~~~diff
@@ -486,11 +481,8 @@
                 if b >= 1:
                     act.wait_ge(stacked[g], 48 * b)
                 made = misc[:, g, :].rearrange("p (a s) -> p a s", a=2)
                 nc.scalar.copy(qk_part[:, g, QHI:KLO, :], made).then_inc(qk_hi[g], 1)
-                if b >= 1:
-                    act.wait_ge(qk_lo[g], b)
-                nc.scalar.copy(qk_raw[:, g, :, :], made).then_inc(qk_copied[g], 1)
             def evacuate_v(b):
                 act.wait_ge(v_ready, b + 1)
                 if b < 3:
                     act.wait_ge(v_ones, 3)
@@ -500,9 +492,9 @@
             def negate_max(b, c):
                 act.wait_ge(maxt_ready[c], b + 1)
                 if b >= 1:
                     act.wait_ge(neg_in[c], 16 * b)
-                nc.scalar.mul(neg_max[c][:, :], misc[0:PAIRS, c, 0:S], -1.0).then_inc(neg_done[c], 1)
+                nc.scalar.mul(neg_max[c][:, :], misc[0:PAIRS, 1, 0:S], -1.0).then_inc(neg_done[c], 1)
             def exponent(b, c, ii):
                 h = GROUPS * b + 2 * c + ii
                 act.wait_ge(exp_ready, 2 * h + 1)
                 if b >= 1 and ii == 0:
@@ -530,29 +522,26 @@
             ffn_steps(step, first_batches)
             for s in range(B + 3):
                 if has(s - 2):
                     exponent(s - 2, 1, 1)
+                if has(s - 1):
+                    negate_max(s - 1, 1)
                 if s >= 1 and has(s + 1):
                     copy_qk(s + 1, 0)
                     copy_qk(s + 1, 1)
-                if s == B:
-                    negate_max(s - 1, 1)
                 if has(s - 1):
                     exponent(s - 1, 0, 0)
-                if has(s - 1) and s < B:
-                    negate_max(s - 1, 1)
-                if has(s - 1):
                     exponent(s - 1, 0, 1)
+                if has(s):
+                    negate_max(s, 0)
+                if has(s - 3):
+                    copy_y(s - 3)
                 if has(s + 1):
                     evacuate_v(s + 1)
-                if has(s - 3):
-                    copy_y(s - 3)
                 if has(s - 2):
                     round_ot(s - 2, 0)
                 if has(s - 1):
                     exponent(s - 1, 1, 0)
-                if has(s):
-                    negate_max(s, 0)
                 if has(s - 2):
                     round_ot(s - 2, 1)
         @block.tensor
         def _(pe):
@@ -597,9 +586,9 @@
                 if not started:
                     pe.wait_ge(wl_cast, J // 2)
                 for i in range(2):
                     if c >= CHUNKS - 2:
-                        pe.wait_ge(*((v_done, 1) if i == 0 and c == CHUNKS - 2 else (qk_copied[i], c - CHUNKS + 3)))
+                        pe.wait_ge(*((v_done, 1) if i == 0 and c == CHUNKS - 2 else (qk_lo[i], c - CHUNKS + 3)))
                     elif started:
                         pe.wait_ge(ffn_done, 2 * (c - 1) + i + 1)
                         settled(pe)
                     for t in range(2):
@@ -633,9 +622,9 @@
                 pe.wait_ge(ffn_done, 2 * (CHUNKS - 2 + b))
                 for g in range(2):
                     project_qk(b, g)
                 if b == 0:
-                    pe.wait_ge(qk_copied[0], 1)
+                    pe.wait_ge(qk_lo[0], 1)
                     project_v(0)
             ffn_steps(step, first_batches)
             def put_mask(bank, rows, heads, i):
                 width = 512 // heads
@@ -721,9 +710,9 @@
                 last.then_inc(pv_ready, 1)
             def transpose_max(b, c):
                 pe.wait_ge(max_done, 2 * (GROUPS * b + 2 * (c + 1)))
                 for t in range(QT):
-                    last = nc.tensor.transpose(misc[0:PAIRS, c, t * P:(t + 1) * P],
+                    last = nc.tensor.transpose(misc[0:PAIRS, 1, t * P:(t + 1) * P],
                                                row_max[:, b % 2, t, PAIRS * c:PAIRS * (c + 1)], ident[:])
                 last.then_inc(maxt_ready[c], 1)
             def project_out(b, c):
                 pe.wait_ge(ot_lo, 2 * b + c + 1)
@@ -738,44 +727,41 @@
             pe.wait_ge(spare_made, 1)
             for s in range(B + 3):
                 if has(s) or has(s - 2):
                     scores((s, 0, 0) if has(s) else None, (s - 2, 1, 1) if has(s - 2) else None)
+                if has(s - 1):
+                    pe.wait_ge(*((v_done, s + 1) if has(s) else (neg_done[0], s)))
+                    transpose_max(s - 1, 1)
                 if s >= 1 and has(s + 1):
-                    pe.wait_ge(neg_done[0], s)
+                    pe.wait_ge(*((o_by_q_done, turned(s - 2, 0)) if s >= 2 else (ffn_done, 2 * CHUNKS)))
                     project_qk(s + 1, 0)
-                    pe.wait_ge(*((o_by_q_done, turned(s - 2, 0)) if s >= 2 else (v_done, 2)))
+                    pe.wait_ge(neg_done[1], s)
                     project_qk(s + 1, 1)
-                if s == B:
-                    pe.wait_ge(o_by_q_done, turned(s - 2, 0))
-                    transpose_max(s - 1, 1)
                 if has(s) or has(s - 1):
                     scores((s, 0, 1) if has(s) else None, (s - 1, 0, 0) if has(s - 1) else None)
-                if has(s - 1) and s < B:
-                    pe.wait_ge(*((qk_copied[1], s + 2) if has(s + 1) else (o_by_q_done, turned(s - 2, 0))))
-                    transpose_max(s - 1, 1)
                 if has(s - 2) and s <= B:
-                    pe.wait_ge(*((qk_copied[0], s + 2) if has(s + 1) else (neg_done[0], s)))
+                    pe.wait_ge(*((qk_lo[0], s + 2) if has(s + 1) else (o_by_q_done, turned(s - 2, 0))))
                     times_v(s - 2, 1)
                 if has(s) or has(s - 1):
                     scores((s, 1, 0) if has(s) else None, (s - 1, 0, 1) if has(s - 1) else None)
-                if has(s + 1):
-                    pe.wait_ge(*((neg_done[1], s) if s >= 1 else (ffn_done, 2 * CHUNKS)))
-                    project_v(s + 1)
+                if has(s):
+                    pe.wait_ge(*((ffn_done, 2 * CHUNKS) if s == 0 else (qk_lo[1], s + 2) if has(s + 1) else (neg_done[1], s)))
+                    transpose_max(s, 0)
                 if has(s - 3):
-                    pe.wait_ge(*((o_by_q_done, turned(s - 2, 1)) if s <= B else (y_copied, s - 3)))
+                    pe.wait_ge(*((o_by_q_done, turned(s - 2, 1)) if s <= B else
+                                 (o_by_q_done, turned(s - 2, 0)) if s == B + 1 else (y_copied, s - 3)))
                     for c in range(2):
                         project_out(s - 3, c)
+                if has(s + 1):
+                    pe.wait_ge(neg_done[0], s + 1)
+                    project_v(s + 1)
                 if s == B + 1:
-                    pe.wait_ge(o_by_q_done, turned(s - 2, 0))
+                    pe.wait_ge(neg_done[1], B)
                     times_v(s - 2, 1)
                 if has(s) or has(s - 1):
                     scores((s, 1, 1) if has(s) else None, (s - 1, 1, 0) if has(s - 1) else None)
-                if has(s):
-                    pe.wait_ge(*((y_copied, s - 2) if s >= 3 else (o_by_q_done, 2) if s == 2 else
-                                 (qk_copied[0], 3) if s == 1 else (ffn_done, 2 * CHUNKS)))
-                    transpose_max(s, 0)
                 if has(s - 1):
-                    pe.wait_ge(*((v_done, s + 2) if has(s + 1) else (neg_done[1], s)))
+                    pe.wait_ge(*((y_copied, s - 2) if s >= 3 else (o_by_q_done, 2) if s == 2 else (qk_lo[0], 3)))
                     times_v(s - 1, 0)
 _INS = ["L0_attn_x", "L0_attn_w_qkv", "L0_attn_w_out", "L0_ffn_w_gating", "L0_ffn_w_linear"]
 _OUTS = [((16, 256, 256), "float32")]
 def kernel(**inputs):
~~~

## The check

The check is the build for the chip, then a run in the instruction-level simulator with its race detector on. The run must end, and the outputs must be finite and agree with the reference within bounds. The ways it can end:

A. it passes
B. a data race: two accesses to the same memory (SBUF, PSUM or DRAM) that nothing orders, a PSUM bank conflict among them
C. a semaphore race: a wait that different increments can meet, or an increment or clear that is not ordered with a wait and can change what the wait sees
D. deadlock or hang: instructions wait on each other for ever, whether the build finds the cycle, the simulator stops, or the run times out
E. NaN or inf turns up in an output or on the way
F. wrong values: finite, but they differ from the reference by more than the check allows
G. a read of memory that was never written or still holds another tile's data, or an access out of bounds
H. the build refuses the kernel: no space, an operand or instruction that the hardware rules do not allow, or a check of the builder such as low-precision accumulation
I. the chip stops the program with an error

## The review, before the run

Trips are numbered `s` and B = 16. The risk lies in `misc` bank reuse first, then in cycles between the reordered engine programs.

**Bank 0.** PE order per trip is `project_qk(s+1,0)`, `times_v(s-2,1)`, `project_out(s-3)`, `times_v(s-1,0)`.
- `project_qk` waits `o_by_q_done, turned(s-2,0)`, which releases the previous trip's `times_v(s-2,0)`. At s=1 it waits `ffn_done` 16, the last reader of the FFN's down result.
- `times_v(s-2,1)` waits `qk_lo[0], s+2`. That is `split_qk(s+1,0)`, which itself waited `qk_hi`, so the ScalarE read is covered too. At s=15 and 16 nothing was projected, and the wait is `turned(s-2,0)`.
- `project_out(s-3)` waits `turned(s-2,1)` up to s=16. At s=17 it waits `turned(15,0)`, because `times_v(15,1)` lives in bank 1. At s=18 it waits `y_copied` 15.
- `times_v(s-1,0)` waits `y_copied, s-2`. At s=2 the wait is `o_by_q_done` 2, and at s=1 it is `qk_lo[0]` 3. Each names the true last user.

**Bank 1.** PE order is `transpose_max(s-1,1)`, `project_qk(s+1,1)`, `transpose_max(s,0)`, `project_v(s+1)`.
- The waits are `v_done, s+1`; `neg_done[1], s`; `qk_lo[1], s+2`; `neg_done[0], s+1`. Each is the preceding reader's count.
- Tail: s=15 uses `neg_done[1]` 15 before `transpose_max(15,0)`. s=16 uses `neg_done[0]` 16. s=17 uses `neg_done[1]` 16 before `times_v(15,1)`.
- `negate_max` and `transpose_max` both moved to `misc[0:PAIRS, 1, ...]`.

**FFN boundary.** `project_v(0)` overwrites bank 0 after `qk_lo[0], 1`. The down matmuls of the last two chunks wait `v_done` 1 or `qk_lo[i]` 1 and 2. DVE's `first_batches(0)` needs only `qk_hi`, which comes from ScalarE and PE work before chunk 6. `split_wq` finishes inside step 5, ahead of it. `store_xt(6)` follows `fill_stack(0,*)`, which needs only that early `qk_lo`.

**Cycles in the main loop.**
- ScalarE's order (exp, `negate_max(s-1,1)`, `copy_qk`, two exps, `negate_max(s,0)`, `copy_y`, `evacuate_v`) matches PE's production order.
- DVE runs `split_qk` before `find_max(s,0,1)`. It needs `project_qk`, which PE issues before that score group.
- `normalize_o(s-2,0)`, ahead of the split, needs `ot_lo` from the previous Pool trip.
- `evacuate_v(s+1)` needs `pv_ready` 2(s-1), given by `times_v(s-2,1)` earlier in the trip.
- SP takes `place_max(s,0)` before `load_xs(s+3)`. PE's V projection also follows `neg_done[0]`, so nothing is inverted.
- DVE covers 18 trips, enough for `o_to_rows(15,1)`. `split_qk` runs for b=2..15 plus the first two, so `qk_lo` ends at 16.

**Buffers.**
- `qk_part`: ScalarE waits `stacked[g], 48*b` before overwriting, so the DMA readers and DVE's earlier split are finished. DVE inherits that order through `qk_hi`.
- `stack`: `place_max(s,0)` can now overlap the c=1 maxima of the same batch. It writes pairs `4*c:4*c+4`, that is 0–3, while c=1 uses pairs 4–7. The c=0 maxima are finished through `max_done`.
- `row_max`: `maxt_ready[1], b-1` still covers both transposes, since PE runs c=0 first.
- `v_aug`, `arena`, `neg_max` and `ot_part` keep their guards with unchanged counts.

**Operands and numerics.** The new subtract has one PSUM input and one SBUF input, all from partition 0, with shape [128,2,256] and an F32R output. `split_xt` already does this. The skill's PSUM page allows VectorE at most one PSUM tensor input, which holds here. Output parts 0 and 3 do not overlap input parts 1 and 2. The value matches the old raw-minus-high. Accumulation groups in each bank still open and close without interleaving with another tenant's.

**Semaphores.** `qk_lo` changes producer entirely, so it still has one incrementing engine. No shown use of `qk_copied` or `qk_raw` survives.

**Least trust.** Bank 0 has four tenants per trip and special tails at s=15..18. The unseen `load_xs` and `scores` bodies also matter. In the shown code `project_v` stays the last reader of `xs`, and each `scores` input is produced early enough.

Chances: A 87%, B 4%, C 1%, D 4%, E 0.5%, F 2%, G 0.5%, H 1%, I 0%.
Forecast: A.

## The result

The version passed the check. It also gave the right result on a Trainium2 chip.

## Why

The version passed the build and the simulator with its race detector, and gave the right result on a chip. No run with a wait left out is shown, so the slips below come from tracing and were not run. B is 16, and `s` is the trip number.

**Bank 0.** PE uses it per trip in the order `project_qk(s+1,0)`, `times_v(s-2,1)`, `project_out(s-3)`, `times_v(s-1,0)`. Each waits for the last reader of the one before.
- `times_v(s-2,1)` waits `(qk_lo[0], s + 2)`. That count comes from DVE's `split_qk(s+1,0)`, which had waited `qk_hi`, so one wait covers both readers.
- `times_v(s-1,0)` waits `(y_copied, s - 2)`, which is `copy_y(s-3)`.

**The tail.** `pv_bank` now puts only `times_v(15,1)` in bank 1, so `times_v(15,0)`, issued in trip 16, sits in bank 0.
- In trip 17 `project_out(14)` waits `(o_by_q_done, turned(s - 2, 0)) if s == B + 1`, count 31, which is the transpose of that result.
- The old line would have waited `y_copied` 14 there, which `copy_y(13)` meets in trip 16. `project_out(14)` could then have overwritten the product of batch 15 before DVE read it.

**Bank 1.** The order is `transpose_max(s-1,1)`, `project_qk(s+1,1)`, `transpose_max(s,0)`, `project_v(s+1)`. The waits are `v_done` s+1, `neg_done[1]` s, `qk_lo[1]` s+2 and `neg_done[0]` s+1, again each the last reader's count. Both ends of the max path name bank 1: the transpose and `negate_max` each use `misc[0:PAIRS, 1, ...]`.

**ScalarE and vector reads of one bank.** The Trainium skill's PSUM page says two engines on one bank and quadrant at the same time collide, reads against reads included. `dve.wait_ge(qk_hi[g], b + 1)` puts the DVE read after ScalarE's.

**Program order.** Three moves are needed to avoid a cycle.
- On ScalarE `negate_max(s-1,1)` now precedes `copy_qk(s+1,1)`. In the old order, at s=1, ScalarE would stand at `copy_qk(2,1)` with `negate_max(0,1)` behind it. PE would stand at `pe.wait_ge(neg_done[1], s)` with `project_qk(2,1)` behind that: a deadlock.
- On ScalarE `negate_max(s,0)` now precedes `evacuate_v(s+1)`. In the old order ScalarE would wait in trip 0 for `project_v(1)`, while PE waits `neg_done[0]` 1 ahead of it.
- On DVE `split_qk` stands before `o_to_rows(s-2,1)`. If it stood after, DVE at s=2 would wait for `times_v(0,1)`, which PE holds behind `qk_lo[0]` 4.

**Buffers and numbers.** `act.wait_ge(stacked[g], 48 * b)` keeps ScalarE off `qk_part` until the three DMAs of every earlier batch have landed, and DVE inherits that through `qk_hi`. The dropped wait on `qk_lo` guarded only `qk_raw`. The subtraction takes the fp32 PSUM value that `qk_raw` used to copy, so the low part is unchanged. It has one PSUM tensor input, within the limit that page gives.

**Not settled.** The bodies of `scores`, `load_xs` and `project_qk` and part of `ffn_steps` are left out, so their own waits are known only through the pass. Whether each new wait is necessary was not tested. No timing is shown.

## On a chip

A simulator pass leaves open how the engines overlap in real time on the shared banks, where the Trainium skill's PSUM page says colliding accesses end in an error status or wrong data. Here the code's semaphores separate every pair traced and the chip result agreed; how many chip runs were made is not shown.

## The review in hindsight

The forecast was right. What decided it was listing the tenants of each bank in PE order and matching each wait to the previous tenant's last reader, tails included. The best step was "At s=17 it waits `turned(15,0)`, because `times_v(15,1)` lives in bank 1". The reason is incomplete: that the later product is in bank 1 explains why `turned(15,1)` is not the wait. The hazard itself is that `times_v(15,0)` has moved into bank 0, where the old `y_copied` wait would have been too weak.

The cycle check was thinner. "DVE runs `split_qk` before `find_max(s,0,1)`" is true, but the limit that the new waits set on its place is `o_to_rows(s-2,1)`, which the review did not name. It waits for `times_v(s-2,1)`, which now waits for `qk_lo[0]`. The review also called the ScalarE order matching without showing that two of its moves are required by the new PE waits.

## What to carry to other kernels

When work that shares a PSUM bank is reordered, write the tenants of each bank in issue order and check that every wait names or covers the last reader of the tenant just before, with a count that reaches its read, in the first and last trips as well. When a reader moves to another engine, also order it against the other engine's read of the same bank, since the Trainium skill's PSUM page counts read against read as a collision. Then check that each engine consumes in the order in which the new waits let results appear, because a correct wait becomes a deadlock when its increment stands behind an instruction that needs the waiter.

_Instructions to follow_
What lines of the preceding data include the string "detector"? Pull them out.

_Exercise solution_
The check is the build for the chip, then a run in the instruction-level simulator with its race detector on. The run must end, and the outputs must be finite and agree with the reference within bounds. The ways it can end:
The version passed the build and the simulator with its race detector, and gave the right result on a chip. No run with a wait left out is shown, so the slips below come from tracing and were not run. B is 16, and `s` is the trip number.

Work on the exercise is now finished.